Eine militarisierte Gesellschaft nimmt jungen Menschen nicht nur Freiheit, sondern verschiebt den Fokus weg von dringend nötigen Aufgaben wie Klimaschutz, Bildung und sozialer Gerechtigkeit. Statt die Jugend auf Krieg vorzubereiten und damit auch ein konservatives Männerbild zu stärken, braucht es eine Politik, die Wohnungen statt Kasernen baut, Schulen saniert statt Waffen bestellt und Ausbildungsplätze schafft. Wir befinden uns in einer neuen Ära der kapitalistischen Krise. Militarisierung ist ein untrennbarer Teil davon. Ein Ende des Militarismus gibt es nur mit einem Ende des Kapitalismus und durch eine sozialistische Gesellschaftsveränderung.

Faktencheck: Kosten, Risiken und Realität der Aufrüstung

Wer bezahlt den Preis der Militarisierung?

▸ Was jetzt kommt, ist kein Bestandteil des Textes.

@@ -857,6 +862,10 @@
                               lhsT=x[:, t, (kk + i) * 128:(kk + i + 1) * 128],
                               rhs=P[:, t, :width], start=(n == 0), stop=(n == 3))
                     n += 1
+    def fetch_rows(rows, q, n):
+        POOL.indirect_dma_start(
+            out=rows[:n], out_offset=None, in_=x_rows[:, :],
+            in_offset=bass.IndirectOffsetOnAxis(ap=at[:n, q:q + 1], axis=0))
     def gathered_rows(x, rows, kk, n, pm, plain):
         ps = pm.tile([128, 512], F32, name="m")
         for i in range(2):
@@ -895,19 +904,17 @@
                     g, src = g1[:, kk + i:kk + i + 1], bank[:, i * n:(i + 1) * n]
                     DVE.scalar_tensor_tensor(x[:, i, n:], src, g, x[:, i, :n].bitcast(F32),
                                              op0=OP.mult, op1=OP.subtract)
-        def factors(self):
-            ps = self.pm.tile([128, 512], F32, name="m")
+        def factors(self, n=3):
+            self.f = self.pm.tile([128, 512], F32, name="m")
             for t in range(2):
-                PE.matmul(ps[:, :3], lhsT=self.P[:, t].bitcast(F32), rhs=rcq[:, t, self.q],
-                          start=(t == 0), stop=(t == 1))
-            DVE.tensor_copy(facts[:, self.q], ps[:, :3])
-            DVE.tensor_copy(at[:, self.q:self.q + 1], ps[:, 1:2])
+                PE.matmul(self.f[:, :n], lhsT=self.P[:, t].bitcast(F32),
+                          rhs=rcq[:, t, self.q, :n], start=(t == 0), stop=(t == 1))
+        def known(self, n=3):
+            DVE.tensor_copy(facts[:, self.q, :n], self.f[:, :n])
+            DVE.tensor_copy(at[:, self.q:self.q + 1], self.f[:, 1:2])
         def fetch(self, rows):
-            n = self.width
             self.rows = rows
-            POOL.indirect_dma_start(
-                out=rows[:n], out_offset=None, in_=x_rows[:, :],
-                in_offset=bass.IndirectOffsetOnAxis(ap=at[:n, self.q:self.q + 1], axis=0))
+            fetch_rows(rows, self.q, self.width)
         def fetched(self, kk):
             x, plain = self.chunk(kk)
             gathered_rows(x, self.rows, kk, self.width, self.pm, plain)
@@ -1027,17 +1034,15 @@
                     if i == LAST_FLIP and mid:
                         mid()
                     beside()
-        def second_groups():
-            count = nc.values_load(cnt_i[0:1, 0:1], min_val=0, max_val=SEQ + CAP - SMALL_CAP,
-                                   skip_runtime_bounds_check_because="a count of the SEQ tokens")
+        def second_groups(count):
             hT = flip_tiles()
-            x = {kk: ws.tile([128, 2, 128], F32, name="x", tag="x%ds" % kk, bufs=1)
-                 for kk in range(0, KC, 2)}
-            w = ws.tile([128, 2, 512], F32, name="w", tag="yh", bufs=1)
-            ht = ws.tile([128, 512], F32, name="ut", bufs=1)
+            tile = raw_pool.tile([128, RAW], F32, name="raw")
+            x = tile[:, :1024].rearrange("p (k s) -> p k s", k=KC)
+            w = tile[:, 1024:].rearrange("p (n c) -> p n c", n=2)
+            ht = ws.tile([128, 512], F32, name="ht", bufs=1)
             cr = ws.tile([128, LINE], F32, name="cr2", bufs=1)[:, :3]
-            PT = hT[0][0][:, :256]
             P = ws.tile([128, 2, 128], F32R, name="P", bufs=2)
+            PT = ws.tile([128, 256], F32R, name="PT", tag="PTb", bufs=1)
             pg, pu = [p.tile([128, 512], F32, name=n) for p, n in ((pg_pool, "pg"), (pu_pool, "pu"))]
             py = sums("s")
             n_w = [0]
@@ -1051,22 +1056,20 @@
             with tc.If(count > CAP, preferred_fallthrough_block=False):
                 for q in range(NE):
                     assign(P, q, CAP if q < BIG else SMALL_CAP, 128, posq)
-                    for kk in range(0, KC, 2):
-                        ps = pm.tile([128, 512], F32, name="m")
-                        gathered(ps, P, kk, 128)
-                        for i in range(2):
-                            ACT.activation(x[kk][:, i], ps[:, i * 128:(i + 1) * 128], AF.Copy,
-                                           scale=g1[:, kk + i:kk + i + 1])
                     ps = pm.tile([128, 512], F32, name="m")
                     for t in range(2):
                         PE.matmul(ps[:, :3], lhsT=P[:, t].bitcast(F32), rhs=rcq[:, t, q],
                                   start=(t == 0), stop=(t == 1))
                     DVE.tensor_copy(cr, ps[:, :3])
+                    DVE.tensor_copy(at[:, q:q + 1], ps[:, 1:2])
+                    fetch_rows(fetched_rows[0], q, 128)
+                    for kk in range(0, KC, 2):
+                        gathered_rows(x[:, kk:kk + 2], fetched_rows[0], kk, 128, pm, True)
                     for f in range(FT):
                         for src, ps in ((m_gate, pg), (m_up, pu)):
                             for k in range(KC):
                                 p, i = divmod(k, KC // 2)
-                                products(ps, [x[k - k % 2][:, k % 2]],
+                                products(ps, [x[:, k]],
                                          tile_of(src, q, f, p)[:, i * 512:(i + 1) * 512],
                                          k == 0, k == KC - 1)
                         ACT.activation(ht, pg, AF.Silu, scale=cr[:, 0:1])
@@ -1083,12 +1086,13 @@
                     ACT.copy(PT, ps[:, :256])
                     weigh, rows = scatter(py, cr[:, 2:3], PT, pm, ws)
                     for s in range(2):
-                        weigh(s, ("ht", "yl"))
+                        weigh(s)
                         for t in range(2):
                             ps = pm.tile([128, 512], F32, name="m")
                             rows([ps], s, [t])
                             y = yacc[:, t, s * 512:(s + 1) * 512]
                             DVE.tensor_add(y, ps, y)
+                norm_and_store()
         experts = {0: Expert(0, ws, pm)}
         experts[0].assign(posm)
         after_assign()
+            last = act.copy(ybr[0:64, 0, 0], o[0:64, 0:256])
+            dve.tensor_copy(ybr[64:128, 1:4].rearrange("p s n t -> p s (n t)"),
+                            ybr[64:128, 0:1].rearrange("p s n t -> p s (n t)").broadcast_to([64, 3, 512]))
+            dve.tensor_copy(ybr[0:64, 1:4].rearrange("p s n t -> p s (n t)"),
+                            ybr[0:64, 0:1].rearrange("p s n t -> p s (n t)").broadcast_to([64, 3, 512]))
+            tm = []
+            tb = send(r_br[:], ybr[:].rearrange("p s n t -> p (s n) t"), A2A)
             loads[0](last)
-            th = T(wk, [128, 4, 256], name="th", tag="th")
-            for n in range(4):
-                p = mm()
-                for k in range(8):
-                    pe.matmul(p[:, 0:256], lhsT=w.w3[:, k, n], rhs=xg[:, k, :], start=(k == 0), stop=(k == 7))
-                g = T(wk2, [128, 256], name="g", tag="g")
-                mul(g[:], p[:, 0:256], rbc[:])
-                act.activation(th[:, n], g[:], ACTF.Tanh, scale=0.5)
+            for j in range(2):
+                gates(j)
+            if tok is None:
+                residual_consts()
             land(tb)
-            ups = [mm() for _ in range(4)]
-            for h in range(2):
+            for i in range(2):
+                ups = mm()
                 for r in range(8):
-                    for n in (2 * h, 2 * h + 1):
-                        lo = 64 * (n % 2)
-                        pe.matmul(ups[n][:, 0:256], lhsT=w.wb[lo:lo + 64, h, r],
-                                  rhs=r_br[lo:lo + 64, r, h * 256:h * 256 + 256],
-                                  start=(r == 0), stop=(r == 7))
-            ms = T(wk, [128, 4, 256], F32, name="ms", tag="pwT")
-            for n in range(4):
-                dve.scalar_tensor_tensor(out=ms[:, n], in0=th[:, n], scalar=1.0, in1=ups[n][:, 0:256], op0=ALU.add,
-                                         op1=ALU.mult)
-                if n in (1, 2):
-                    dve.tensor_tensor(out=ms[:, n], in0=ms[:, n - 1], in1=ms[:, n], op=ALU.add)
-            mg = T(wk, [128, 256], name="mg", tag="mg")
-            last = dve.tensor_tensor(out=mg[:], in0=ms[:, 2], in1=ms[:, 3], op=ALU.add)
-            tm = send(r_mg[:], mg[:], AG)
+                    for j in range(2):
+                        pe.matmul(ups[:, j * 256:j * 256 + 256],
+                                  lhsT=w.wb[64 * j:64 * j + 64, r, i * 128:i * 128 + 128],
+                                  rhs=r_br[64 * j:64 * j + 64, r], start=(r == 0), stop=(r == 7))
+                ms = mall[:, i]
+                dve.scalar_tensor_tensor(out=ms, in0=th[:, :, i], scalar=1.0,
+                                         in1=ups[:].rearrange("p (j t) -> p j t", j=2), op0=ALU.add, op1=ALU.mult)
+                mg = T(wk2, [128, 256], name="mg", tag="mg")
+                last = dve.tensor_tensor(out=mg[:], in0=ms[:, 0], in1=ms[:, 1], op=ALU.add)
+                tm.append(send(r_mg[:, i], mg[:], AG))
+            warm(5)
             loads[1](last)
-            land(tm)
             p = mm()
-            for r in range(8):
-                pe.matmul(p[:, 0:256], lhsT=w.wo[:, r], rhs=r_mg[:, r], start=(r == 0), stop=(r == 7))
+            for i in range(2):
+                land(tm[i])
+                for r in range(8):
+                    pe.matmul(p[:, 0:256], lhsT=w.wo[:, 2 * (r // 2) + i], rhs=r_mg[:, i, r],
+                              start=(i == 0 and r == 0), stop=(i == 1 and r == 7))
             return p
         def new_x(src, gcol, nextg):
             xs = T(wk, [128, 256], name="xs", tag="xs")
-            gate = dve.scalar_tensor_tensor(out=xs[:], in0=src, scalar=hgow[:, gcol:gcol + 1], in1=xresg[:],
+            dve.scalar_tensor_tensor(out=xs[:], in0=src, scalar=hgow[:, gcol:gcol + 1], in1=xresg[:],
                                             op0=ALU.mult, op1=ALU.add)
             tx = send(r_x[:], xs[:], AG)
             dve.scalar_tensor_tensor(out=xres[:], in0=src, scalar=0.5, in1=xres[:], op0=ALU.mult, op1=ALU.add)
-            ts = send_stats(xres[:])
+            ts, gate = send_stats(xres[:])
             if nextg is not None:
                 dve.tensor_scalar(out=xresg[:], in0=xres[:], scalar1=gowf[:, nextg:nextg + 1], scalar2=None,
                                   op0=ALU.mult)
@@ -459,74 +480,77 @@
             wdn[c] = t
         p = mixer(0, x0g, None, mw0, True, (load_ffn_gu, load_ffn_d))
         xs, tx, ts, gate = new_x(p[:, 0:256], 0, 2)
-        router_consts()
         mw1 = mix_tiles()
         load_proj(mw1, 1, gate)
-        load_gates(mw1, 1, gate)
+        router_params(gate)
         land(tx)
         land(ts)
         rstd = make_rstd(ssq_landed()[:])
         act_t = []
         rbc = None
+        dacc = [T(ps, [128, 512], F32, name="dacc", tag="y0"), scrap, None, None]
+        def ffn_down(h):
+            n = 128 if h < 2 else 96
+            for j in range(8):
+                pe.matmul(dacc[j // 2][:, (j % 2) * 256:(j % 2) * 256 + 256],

Für 2025 plant Österreich Militärausgaben von 4,39 Milliarden Euro mit steigender Tendenz. Bereits 2026 soll das Budget um weitere 8,7 % (369,8 Millionen) wachsen. Bis 2032 sind zusätzlich 17 Milliarden Euro für das Bundesheer geplant. Auch das NATO-Ziel von 2% des BIP für Rüstung soll erreicht werden. Währenddessen wird anderswo gespart: 2025 sind Einsparungen von rund 6 Milliarden Euro vorgesehen, im Jahr darauf sogar 8,7 Milliarden Euro.

Von Tim Rosa

Auch international ist ein massiver Anstieg der Rüstungsausgaben zu beobachten. Weltweit erhöhten sich die Militärausgaben 2024 um 7,4 %. In der EU werden sogar die Schuldenregeln gelockert, um zusätzliche Rüstungsausgaben zu ermöglichen. Die Aufrüstung wird uns von Militärexpert*innen und Politiker*innen als “Sicherheit” verkauft. Während Milliarden in Waffen fließen, bleiben zentrale Sicherheitsrisiken aber ungelöst. Denn echte Sicherheit ist z.B. Sicherheit vor Arbeitslosigkeit und vor Armut. Auch die Sicherheit vor dem Klimawandel und ein sauberer Planet werden regelmäßig von der Politik ignoriert oder als unwichtig betrachtet. Die steigenden Auftritte von Militärexpert*innen und auch Werbungen von und für die Armee sollen uns von der angeblichen “Notwendigkeit” der größeren Militärausgaben überzeugen. Doch zwei Drittel der Bevölkerung in Österreich sind nicht bereit, in den Krieg zu ziehen. Also nutzt das Militär die Wirtschaftskrise, um sich als Ausweg für Ausbildung, Einkommen oder Job zu präsentieren. Eine gefährliche “Lösung”, denn Aufrüstung füllt nur die Konten der Konzerne. Die Kapitalist*innen würden uns den Krieg gerne schmackhaft machen. Die Geschichte zeigt jedoch, dass es gerade Jugendliche sind, die immer wieder Stellung gegen den Krieg einnehmen und auch große Proteste dagegen anführen.